» **Exercise**: Below are records; work out how many of their lines contain "waiting" and give only that number.
[Record set — start]
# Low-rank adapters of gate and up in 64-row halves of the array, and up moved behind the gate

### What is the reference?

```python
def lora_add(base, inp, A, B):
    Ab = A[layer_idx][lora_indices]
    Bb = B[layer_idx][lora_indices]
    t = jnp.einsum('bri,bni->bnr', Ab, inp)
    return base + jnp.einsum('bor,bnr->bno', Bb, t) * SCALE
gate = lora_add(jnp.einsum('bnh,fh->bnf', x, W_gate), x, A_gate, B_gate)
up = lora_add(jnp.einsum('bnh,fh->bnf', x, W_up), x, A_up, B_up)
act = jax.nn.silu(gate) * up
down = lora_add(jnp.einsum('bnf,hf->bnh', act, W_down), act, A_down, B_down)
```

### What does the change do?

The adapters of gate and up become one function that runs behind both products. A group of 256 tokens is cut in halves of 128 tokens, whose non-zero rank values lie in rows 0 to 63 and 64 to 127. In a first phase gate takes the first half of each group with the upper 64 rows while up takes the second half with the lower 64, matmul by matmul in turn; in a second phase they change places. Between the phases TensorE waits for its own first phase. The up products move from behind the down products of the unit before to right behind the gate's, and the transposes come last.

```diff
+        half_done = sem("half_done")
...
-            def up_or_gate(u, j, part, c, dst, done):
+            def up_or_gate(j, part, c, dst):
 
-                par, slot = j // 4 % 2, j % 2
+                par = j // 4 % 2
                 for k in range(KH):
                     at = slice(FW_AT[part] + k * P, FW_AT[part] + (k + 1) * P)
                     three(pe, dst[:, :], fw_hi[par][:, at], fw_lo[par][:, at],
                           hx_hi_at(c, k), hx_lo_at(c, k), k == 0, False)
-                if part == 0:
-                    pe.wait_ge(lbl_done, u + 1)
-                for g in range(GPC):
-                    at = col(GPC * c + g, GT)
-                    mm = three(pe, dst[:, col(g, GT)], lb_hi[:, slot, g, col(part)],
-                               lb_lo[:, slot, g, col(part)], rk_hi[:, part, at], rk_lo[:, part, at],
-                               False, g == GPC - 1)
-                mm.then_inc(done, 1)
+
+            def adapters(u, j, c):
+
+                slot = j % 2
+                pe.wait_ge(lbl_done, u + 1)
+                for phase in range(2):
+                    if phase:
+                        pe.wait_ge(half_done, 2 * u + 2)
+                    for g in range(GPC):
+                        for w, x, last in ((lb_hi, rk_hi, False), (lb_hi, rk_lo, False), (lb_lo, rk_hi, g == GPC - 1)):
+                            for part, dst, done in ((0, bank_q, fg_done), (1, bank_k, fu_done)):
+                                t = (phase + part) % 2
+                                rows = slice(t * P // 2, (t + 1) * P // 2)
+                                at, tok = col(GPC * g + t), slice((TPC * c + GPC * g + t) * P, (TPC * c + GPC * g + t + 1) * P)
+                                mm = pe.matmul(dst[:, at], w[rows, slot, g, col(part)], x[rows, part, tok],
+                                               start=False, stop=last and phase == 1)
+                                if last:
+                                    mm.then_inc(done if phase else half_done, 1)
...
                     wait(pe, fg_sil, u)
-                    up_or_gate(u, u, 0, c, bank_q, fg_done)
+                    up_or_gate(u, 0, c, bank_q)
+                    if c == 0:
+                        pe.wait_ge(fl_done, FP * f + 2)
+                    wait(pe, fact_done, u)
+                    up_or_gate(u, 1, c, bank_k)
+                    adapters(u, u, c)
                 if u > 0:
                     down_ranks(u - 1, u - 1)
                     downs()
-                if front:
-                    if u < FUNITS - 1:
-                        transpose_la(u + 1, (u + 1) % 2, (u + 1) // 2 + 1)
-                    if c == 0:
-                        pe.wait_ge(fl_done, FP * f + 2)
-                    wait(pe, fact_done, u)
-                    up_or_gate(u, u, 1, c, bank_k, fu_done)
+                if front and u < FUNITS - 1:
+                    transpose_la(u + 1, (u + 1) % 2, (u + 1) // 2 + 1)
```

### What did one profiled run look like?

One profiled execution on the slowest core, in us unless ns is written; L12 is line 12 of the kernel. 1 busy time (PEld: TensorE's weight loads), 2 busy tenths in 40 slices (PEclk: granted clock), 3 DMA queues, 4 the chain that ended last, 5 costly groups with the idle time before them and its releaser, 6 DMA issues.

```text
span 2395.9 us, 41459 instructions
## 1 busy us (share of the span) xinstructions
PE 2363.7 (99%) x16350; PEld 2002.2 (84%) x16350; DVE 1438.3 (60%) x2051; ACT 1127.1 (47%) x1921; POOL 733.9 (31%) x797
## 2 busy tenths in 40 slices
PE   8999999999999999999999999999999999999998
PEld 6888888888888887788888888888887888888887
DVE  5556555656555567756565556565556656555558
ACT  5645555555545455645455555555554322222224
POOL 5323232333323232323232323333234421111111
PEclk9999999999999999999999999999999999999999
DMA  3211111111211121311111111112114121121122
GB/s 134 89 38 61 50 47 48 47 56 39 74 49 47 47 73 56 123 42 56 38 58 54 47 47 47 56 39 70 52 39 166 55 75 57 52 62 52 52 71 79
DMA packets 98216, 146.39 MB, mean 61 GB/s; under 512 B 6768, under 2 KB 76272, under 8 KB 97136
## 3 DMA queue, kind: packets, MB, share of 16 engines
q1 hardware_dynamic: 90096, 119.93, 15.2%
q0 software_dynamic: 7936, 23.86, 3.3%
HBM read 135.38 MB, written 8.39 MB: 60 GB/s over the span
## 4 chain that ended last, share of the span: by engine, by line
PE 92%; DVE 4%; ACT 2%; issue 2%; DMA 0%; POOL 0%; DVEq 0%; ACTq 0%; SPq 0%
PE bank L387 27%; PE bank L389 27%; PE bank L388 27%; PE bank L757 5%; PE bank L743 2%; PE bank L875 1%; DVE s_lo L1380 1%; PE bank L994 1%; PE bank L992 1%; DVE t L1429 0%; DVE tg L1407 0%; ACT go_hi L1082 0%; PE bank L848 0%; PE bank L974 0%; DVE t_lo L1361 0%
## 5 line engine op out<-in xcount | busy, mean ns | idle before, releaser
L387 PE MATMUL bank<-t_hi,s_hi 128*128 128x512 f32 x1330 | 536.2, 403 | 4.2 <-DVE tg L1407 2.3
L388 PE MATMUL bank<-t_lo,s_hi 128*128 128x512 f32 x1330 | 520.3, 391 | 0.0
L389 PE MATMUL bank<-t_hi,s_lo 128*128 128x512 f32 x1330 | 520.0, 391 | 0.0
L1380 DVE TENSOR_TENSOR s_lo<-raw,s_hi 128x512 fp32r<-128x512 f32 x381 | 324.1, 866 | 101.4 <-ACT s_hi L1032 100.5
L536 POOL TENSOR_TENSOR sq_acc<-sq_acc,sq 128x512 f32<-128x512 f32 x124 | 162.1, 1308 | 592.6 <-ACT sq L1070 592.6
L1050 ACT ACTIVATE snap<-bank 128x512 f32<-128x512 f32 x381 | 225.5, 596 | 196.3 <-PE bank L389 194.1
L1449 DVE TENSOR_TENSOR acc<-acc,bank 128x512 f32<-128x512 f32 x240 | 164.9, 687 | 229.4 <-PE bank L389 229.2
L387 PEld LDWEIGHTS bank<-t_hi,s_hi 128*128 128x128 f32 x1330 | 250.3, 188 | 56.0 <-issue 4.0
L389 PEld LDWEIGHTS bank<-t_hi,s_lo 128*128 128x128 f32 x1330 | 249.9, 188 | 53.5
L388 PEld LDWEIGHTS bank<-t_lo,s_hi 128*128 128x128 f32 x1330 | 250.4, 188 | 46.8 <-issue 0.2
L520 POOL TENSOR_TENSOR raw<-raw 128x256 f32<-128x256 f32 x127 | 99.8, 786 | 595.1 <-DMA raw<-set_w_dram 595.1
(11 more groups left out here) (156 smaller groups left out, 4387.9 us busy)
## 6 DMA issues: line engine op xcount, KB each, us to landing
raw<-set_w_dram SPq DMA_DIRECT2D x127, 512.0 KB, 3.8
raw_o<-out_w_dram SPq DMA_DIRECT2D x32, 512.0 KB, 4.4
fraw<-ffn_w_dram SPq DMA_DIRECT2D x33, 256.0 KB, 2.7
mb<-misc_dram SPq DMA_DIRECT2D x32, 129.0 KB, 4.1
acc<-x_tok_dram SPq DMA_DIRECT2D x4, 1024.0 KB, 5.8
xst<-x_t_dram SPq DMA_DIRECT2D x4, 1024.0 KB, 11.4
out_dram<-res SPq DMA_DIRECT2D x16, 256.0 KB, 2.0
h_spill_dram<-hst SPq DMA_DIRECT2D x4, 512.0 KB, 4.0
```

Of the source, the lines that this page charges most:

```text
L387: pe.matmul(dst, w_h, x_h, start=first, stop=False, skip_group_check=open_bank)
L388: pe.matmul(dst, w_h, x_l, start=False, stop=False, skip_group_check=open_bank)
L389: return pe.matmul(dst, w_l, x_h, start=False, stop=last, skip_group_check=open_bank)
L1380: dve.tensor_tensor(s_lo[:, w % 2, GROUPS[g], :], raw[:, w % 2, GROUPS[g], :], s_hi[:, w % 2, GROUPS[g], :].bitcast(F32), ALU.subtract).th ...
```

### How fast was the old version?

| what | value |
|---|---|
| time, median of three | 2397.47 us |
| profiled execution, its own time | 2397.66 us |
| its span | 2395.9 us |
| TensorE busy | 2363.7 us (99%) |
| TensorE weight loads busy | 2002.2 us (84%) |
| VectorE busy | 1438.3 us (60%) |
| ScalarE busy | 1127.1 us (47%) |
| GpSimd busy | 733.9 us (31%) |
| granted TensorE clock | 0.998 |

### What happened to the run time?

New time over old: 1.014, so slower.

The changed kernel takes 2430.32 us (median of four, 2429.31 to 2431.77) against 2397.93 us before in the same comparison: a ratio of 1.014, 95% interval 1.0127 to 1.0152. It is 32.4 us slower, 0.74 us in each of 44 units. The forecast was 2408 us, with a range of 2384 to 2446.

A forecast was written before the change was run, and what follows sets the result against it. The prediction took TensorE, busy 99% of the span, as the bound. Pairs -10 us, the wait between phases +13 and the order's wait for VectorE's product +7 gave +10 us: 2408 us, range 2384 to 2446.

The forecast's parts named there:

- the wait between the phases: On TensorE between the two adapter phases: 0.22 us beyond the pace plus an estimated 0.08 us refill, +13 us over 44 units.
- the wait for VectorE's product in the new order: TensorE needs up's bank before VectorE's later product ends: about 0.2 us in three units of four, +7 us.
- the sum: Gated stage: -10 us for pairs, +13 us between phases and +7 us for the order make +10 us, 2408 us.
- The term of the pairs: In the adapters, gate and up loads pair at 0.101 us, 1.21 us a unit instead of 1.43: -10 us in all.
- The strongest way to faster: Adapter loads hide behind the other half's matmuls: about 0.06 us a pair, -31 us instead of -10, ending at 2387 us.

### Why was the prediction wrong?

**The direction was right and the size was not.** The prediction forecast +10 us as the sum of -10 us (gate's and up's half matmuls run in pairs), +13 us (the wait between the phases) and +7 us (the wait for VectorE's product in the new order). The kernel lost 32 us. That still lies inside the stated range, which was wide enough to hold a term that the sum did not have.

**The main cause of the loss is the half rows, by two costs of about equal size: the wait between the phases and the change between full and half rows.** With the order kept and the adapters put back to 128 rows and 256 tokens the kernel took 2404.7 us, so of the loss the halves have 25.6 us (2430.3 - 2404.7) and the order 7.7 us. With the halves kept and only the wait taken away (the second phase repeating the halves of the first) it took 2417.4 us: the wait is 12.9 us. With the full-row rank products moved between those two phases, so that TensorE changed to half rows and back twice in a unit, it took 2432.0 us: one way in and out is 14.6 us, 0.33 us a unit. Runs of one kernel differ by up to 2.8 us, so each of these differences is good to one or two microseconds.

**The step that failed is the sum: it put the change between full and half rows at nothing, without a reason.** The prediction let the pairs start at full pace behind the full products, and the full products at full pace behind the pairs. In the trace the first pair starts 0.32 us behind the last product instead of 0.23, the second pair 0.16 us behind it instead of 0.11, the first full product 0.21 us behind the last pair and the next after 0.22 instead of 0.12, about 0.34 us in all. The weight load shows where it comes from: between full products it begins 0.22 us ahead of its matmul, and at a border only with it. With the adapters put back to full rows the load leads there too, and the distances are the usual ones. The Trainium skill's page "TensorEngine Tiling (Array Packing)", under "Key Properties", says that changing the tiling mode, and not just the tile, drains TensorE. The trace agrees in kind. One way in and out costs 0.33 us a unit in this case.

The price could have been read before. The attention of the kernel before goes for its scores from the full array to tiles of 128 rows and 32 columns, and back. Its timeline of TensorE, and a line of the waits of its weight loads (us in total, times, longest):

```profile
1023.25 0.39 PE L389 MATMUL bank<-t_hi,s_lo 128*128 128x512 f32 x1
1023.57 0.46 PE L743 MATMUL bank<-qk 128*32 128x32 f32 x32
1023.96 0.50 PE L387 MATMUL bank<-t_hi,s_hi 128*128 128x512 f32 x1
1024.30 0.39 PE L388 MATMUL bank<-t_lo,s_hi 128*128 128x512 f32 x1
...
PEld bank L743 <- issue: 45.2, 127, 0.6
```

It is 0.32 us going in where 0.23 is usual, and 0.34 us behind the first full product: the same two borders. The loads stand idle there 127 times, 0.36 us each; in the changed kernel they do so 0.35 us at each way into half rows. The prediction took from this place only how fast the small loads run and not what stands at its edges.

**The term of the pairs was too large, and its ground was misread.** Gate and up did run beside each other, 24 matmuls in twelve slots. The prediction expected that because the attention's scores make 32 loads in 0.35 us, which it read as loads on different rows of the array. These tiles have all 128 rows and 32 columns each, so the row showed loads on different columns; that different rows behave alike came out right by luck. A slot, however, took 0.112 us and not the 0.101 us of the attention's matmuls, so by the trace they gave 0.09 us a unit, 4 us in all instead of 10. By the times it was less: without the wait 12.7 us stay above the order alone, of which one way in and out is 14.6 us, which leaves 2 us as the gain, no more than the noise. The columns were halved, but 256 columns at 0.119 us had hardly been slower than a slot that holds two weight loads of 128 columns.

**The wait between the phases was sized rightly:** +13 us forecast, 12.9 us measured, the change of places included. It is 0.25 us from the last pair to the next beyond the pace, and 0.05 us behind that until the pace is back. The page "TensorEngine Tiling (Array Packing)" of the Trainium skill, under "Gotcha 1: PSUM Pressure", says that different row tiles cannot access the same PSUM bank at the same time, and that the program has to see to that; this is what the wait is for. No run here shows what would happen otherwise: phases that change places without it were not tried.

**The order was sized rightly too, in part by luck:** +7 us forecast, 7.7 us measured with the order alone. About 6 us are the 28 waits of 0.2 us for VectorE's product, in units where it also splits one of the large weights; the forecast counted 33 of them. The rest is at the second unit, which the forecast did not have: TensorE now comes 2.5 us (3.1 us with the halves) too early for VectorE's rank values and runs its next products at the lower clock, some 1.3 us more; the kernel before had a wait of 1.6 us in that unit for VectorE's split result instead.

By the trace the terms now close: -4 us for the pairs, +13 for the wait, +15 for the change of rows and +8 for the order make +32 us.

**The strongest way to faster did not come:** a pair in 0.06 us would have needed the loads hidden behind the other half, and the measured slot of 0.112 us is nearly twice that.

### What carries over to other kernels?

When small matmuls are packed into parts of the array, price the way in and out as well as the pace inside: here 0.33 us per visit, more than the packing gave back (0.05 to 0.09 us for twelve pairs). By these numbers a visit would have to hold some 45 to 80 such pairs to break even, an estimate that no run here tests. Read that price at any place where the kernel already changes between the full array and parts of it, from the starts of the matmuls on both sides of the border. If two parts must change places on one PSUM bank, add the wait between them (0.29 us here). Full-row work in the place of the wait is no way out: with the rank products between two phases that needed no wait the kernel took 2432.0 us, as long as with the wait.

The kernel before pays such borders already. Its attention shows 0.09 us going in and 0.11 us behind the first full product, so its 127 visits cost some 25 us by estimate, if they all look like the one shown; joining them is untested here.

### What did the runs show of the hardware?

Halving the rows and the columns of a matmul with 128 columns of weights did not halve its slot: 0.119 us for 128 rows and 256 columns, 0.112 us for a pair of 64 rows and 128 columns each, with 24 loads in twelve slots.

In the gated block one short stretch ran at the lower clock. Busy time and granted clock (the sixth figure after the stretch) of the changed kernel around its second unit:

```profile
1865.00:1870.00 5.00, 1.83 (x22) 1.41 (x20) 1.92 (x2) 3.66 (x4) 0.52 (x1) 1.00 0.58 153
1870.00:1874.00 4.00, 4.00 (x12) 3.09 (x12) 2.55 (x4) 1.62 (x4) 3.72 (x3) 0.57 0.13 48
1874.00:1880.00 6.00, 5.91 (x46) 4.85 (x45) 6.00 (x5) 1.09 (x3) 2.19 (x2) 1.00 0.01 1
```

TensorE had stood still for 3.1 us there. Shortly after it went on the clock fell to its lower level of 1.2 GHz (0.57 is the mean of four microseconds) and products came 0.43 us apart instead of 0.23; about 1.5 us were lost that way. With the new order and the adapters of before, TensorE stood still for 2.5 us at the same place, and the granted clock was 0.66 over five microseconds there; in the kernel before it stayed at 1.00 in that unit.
[Record set — finish]
[Record set — start]
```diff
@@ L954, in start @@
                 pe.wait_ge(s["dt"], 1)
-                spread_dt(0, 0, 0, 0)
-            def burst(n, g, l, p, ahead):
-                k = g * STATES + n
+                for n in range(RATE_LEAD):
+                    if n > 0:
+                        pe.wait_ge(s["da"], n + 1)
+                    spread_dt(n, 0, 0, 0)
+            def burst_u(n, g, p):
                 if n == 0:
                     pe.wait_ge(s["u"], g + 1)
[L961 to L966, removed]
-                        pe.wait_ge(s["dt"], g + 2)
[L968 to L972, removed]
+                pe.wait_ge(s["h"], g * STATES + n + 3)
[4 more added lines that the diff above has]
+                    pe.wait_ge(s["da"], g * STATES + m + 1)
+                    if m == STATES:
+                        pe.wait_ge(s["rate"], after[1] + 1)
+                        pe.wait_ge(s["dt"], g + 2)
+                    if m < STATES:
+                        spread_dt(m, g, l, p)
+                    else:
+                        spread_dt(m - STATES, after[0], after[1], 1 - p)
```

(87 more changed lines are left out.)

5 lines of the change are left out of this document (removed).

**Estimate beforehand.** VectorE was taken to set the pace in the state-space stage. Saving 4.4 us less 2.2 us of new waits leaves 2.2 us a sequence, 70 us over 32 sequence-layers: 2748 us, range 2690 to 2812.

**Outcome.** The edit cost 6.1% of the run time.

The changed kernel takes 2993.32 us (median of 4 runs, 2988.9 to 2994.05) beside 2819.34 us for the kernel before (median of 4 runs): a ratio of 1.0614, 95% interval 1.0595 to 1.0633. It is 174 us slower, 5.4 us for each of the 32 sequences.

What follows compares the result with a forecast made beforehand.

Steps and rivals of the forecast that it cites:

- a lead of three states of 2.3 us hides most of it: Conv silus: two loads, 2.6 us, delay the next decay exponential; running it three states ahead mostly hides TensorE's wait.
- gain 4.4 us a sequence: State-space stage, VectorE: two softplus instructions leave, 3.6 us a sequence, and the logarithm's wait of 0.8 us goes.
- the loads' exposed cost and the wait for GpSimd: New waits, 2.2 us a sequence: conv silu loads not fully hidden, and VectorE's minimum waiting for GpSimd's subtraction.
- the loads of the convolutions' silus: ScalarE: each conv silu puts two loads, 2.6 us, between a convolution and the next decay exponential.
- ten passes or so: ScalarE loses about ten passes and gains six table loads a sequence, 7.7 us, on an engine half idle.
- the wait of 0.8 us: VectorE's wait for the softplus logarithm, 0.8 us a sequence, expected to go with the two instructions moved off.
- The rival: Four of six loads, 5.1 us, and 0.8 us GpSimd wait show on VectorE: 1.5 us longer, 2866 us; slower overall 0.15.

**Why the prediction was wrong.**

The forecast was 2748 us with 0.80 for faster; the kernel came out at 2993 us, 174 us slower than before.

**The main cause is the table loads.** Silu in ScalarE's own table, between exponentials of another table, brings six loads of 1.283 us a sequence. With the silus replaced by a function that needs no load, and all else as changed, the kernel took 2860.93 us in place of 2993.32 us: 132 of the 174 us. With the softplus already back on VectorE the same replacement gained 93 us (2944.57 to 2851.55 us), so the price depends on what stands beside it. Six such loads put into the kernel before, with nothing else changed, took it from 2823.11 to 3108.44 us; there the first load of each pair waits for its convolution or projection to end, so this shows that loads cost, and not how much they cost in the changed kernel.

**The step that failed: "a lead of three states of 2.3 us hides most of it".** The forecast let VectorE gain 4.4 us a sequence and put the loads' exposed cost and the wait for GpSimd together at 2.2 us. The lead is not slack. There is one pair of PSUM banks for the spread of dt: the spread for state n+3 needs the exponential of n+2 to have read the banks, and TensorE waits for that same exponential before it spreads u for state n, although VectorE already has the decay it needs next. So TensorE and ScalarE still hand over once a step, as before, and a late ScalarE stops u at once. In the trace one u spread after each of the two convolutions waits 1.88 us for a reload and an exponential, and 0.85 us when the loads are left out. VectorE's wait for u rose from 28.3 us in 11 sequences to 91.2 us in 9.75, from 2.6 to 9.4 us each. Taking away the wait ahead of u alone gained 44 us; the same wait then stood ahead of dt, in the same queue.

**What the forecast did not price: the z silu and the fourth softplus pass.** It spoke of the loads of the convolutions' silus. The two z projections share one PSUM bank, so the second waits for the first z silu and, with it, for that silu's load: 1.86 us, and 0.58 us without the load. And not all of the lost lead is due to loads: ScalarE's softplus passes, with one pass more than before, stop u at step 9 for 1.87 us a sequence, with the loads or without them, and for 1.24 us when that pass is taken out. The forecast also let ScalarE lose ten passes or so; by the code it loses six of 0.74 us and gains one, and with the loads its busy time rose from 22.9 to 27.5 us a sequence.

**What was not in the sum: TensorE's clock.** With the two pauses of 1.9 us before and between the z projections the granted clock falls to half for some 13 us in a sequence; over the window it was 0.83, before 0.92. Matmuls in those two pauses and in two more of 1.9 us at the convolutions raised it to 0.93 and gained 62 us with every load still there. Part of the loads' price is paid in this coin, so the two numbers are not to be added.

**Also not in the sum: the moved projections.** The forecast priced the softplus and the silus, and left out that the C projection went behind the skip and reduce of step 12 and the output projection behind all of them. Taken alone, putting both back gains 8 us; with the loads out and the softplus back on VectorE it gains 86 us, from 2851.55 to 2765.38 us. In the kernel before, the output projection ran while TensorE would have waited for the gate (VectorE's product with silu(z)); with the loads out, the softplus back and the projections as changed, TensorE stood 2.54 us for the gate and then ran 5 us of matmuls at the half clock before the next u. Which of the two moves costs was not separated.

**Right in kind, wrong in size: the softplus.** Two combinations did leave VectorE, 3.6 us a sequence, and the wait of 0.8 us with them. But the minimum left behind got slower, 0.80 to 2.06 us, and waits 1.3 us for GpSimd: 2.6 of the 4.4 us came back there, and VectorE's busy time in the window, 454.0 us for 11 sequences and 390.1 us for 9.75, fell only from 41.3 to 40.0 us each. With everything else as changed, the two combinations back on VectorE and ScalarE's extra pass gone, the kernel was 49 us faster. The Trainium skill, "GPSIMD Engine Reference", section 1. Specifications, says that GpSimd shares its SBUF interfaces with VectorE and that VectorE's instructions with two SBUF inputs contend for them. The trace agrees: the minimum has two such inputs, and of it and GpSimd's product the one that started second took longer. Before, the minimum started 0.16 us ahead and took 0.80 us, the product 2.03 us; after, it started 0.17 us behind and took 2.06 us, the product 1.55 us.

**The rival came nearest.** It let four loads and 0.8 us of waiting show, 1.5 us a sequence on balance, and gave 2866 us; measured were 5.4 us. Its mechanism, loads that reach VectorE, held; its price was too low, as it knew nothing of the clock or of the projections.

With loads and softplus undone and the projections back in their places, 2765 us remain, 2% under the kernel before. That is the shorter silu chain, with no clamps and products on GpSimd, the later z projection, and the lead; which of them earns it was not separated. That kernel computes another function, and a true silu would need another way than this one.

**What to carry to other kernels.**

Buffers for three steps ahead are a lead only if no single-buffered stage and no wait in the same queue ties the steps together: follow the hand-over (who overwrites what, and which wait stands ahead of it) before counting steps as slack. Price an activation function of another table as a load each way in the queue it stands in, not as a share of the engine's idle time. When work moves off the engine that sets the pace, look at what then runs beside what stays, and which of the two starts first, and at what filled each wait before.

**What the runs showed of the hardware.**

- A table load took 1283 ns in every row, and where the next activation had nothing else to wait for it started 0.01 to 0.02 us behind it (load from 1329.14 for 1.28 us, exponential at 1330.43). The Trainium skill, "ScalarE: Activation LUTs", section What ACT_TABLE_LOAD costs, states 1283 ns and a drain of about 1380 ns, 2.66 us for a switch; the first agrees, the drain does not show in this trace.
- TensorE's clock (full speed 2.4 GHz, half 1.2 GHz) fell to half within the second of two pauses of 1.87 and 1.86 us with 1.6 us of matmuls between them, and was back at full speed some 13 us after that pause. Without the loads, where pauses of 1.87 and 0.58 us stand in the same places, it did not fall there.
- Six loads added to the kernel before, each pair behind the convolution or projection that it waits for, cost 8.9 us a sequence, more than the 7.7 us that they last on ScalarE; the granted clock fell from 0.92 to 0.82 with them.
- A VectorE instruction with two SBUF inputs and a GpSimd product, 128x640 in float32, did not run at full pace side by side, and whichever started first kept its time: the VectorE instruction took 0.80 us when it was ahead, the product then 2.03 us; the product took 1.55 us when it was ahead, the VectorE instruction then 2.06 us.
[Record set — finish]
» **Written solution**: 2